In order to improve the quality of electric power produced by hydropower generators, a robust control insensitive to external perturbation is needed to control the production system. In the literature, a control strategy on the basis of proportional–integral (PI) controllers have been proposed to address the problem of maximum power extraction and to adjust the frequency and amplitude of voltage and current at the point of connection to the grid. The performances of PI controllers are limited. This limitation is due to nonlinearity of the system.
Therefore, there are a lot of intelligent nonlinear techniques used to overcome this difficulty, such as fuzzy logic and neural network that can be used for control of power converters
Fuzzy Logic Controller (FLC) does not require the knowledge of the exact model, it has the advantage to be robust and simple to design [3]. We implement this command strategy in order to meet the following specifications: good static precision in order to obtain optimal energy production and a unit power factor; good rejection of disturbances that can be frequent on such a system; robustness to any parametric variations of the system.
In this paper, a Mamdani fuzzy logic controller [4] is applied to control separately the rotor side converter (RSC) and the grid side converter (GSC).
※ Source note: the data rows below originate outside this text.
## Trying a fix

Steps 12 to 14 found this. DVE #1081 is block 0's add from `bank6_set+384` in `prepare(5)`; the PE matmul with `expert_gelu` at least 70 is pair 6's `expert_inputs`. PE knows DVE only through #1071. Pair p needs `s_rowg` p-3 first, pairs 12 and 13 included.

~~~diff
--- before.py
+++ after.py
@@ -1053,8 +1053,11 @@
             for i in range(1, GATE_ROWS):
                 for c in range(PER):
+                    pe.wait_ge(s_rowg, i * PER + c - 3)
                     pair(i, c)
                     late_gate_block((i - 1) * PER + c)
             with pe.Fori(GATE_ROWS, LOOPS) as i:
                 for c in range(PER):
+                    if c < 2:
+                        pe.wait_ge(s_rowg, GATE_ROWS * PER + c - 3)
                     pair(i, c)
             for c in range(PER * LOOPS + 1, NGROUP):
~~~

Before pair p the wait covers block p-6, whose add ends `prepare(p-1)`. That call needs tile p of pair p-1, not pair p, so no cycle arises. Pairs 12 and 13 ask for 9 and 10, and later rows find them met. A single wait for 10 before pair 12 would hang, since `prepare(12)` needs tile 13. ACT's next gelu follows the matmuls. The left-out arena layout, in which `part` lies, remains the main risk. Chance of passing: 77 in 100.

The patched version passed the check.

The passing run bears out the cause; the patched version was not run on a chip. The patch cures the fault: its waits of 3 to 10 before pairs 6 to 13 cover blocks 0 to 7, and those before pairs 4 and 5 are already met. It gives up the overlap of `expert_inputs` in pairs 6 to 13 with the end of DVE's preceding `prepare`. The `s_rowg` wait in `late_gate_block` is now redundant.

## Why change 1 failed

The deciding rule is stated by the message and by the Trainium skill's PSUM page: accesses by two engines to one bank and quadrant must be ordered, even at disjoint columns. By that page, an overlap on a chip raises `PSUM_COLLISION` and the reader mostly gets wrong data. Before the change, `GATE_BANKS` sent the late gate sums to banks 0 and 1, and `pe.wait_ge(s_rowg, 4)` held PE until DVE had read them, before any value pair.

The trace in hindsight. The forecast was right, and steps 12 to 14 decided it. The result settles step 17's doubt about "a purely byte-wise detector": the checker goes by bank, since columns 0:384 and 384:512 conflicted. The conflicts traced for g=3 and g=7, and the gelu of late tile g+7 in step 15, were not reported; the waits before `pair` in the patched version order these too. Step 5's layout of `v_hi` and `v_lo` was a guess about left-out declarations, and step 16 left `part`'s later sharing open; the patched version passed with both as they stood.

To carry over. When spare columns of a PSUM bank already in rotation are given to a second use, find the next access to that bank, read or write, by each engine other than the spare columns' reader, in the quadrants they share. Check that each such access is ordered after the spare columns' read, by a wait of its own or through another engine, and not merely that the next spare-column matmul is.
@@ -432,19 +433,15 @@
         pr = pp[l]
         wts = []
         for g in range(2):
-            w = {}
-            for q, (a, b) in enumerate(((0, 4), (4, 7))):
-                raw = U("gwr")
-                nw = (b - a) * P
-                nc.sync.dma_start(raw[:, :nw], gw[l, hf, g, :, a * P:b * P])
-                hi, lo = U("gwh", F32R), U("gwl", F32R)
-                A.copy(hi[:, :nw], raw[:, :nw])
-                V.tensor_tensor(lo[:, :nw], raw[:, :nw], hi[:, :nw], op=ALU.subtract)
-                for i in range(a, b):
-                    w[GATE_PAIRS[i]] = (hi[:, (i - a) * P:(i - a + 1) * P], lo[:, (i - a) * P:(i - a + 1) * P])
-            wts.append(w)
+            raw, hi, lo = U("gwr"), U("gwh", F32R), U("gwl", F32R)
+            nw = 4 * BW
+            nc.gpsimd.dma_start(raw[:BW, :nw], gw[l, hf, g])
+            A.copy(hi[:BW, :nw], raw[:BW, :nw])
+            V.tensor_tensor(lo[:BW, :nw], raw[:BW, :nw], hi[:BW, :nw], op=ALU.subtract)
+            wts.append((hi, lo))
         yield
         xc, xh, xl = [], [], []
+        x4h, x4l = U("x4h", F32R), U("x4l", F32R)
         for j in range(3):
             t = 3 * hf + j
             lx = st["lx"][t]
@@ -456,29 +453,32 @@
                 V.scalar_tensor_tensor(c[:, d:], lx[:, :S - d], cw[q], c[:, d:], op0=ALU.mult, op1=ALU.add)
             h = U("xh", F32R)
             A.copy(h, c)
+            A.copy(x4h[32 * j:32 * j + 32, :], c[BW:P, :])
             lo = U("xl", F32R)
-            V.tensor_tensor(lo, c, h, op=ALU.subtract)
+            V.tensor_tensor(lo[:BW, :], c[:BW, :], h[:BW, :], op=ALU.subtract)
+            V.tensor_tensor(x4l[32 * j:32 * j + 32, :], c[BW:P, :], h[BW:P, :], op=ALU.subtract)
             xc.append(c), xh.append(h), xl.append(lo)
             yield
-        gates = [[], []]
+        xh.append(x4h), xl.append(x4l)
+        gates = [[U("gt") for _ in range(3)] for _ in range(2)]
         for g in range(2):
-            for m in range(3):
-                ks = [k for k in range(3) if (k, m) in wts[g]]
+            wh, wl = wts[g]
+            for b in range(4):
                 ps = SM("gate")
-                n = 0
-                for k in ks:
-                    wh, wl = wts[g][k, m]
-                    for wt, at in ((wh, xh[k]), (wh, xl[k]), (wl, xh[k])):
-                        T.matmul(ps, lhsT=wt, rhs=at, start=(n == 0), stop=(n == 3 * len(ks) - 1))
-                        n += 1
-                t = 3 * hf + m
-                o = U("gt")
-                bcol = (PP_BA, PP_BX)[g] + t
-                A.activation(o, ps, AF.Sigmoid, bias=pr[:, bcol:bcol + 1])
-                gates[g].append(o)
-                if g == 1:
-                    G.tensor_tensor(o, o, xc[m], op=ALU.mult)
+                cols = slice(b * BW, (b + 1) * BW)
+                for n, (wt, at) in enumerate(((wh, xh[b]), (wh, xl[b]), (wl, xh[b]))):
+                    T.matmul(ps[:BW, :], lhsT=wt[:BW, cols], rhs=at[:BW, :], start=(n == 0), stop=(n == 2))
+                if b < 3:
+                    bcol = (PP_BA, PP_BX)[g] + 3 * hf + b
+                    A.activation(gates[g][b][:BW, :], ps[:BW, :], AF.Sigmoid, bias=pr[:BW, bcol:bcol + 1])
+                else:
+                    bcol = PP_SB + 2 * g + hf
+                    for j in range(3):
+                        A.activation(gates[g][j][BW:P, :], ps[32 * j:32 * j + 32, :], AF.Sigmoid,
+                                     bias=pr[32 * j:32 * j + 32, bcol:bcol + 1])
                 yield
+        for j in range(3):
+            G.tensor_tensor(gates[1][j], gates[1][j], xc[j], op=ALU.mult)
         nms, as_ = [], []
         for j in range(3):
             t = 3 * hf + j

Within this framework, the main interest of this control approach is to insert a control system for alleviating water hammer disturbances in order to control the power output of the hydro turbine and thus to limit it to its nominal value when the hydro water flow is too high, to ensure the extraction of maximum power even for low hydro turbine speed, to regulate both the reactive and active power independently, to maintain frequency and voltage at the connection point to the grid in qualifying beaches, and to ensure the operation of system at a unity power factor [5].
This proposed work is organized as follows: in section 2, the modeling of the hydraulic turbine is defined. The system configuration and the models of components employed for each subsystem are described in section 3. In section 4 and 5, system is described with modeling focusing on the generator and associated controls.
Simulation results and subsequent discussions on performance evaluation are presented in section 6. Section 7 concludes the paper and also provides a glimpse of what should be done in future works.
The MHPP operation principle consists of transforming the hydraulic energy into electrical energy. Through a water tunnel, the water reaches a surge tank that supplies a penstock characterized by its height. At the output of this latter, the water rotates a hydraulic turbine which drives a synchronous generator. The generator produces electricity that feeds loads which can be composed from three or/and singlephase loads. Figure 1 shows the various components of the constituting hydropower plants.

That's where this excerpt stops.